Harbison turned to today’s students and spoke to them.

“If you throw a glass of water out on the ground, it’s gone but where does it go? It goes into the soil. And if that water is polluted, what happens? It pollutes the soil. You see, all of you know that and here I was a grown woman with four children and going to college. I didn’t even have the knowledge to know that we would run out. So now, you already know thanks to your parents and your teachers and all your hard work. Well, that was what I needed to tell you,” she smiled at the children.

After Harbison spoke, the Earth Day lessons continued.
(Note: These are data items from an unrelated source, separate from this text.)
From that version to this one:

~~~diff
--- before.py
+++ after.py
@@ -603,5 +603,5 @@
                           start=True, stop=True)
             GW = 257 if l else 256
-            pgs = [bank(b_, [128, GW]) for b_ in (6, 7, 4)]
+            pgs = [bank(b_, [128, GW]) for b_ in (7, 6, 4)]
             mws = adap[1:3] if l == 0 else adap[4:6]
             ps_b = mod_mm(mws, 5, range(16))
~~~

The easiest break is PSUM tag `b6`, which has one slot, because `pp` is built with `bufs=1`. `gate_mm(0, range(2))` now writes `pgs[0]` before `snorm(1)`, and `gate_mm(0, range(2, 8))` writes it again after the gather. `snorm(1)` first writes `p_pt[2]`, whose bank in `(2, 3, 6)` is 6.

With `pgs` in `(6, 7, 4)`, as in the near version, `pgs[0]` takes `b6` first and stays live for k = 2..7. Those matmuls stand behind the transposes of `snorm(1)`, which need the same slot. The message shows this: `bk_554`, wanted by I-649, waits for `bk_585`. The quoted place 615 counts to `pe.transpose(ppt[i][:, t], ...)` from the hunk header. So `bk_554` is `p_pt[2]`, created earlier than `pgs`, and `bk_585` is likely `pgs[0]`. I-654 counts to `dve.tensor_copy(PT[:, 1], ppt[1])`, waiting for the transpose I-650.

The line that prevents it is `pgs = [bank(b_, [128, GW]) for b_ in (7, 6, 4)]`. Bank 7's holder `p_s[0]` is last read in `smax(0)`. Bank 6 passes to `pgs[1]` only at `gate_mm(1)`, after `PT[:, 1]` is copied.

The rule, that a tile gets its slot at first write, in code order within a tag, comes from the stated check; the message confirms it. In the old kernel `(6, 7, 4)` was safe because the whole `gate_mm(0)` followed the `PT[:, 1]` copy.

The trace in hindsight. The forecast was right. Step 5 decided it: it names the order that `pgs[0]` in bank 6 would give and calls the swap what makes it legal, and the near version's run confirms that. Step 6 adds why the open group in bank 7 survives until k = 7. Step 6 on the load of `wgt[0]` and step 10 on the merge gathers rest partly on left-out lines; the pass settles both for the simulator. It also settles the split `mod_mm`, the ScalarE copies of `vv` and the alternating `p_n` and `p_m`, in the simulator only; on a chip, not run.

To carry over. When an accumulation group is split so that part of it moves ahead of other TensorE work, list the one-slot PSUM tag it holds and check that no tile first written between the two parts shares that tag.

“The children learned that trees are very important to us,” said Parker. “Trees pull vitamins and minerals that we need to be healthy from the soil.  We eat fruit and nuts produced from trees.  The roots of trees and plants keep loose soil from eroding.” 

The students were then given bracelets to wear as a daily reminder that every day should be Earth Day. They were challenged to reduce, reuse and recycle as much as they can to protect our environment.

In the end, a beautiful tree was planted in the outdoor garden behind the library. The students were excited and enjoyed posing for pictures next to the new addition to their garden.